### RECORD SET
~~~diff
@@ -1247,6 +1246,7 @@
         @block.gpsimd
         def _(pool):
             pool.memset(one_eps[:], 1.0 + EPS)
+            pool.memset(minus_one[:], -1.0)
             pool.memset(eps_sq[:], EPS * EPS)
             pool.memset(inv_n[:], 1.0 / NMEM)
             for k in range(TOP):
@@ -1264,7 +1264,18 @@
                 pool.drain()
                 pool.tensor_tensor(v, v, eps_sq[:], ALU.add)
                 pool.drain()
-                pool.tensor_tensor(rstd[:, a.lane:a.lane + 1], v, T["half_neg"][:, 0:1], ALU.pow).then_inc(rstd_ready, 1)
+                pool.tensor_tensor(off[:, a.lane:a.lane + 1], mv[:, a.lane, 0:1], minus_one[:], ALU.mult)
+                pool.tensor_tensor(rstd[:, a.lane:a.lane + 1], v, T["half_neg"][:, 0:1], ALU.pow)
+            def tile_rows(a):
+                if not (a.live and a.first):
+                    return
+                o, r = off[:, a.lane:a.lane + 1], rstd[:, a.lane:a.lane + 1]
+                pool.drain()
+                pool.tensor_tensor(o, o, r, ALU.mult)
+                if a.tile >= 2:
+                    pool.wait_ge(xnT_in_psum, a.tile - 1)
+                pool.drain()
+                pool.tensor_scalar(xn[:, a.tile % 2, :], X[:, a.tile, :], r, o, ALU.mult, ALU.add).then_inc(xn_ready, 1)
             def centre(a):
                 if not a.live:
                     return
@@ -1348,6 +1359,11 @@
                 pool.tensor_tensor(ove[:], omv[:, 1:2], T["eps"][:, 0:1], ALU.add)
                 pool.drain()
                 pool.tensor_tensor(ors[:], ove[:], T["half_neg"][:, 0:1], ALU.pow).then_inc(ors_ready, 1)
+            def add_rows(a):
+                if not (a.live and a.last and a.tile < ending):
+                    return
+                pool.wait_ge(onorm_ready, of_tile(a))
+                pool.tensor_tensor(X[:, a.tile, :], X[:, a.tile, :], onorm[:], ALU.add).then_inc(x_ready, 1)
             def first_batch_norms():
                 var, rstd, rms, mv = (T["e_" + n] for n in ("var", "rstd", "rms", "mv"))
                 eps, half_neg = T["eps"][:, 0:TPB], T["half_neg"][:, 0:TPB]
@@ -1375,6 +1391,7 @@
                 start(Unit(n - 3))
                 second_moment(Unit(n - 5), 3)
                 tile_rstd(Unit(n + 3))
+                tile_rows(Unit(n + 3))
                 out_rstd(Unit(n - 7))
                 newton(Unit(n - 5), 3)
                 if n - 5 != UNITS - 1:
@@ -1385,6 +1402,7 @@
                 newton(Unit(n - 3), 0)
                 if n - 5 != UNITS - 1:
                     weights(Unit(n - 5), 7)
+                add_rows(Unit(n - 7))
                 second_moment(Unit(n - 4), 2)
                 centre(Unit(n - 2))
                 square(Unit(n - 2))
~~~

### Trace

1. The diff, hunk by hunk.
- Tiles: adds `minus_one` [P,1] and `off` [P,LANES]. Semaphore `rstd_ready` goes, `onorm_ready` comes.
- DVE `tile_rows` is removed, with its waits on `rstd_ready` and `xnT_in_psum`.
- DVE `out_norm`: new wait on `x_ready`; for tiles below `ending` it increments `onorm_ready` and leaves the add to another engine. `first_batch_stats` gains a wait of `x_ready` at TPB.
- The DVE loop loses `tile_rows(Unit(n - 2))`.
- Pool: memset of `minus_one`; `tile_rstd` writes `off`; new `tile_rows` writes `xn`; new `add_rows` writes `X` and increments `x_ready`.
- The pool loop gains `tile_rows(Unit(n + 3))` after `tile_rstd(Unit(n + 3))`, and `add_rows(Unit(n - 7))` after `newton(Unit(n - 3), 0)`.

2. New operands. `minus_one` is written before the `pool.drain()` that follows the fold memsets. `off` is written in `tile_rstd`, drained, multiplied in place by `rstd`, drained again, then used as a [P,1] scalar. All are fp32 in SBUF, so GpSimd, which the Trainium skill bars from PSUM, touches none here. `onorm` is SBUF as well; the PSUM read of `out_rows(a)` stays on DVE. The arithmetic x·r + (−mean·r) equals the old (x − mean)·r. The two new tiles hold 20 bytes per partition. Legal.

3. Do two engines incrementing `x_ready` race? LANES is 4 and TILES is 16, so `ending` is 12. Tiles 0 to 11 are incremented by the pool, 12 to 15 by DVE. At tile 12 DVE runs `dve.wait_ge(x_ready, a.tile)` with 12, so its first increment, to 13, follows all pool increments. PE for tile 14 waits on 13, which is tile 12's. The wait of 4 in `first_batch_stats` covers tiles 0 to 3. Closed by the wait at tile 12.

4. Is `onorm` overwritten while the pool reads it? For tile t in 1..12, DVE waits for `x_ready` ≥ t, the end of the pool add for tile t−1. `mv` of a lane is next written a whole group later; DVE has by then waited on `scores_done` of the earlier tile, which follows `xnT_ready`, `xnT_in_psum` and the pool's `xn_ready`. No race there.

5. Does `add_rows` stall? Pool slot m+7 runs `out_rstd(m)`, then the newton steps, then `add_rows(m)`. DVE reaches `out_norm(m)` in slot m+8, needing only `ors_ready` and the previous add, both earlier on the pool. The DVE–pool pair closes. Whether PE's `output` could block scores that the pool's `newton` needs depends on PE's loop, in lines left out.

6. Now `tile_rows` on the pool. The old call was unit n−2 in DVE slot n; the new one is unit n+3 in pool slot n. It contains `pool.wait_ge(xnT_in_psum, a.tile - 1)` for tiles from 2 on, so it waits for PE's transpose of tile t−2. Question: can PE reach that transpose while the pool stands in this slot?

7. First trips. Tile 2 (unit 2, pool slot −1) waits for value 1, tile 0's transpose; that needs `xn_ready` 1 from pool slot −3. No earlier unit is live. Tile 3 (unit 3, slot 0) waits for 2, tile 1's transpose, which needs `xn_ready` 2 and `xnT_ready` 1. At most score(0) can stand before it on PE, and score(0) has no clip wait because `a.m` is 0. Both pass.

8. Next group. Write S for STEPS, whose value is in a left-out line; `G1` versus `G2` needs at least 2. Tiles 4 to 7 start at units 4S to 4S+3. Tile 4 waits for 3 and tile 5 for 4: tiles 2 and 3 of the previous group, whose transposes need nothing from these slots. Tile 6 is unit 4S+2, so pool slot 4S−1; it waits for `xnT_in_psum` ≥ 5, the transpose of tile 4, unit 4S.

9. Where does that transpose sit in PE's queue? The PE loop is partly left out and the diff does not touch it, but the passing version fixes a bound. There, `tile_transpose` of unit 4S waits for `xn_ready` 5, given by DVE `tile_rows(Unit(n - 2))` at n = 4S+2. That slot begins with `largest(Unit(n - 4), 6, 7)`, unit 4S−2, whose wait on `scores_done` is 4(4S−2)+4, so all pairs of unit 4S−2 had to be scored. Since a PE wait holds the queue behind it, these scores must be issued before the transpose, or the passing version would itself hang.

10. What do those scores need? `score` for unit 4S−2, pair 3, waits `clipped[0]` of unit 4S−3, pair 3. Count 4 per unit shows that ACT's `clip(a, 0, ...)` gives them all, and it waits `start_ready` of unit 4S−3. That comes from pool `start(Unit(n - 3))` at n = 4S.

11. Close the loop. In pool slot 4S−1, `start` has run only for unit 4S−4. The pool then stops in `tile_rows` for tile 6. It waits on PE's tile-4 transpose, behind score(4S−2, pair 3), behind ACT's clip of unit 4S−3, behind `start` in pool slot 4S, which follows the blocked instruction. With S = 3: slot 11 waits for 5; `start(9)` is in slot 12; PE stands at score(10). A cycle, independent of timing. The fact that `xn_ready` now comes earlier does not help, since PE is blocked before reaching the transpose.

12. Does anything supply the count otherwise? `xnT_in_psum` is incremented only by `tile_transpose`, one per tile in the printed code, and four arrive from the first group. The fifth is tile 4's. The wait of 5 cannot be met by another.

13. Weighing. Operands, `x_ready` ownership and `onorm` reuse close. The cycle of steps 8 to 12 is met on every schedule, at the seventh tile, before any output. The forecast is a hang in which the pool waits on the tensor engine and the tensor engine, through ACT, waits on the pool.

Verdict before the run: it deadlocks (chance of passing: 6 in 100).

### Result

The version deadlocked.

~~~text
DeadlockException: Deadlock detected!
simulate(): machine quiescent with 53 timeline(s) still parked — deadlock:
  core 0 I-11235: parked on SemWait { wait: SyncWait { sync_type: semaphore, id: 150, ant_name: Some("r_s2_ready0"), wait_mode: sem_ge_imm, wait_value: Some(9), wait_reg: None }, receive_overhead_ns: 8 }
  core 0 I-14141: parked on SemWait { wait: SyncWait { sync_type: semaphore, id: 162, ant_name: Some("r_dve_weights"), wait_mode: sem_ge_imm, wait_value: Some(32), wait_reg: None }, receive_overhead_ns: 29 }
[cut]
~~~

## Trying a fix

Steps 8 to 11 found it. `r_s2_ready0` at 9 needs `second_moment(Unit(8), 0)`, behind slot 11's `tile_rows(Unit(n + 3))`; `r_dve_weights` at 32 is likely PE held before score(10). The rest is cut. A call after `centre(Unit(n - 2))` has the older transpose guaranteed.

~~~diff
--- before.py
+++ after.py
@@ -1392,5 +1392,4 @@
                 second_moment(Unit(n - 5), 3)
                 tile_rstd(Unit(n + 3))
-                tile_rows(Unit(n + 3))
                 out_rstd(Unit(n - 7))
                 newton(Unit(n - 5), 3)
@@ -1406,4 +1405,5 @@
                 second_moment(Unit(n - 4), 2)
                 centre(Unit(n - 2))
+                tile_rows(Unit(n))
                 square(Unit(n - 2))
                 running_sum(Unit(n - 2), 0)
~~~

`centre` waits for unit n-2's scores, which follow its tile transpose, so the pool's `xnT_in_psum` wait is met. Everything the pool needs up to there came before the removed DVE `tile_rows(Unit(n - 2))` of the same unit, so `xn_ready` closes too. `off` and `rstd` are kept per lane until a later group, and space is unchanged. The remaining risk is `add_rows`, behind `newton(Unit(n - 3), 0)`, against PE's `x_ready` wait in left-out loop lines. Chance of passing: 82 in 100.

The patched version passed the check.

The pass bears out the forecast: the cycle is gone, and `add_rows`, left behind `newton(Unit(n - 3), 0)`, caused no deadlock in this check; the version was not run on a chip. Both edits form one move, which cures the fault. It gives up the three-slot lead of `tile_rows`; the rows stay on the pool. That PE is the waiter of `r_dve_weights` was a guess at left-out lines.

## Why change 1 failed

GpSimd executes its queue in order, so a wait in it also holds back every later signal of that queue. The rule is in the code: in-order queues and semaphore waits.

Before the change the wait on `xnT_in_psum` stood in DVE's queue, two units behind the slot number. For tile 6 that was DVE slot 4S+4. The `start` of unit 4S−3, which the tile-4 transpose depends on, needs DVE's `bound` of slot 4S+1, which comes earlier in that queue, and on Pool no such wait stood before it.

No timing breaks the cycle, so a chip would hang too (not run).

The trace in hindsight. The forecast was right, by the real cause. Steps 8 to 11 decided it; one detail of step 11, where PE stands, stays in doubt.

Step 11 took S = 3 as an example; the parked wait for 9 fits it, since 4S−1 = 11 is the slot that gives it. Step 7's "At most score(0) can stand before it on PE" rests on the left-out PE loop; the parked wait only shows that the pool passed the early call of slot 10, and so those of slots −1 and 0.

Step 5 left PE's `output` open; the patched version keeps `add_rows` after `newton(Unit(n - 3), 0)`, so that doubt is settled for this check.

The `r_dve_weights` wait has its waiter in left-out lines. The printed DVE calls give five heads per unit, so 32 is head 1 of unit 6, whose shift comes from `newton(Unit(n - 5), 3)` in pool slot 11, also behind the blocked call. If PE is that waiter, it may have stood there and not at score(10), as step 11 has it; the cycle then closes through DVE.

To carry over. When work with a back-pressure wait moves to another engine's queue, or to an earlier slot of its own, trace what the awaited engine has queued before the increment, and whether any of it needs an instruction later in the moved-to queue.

### EXERCISE DIRECTIONS
From the records above, repeat exactly the lines from the one with "- Pool: memset" through the one with "2. New operands.", both included.

### EXPECTED OUTPUT
- Pool: memset of `minus_one`; `tile_rstd` writes `off`; new `tile_rows` writes `xn`; new `add_rows` writes `X` and increments `x_ready`.
- The pool loop gains `tile_rows(Unit(n + 3))` after `tile_rstd(Unit(n + 3))`, and `add_rows(Unit(n - 7))` after `newton(Unit(n - 3), 0)`.

2. New operands. `minus_one` is written before the `pool.drain()` that follows the fold memsets. `off` is written in `tile_rstd`, drained, multiplied in place by `rstd`, drained again, then used as a [P,1] scalar. All are fp32 in SBUF, so GpSimd, which the Trainium skill bars from PSUM, touches none here. `onorm` is SBUF as well; the PSUM read of `out_rows(a)` stays on DVE. The arithmetic x·r + (−mean·r) equals the old (x − mean)·r. The two new tiles hold 20 bytes per partition. Legal.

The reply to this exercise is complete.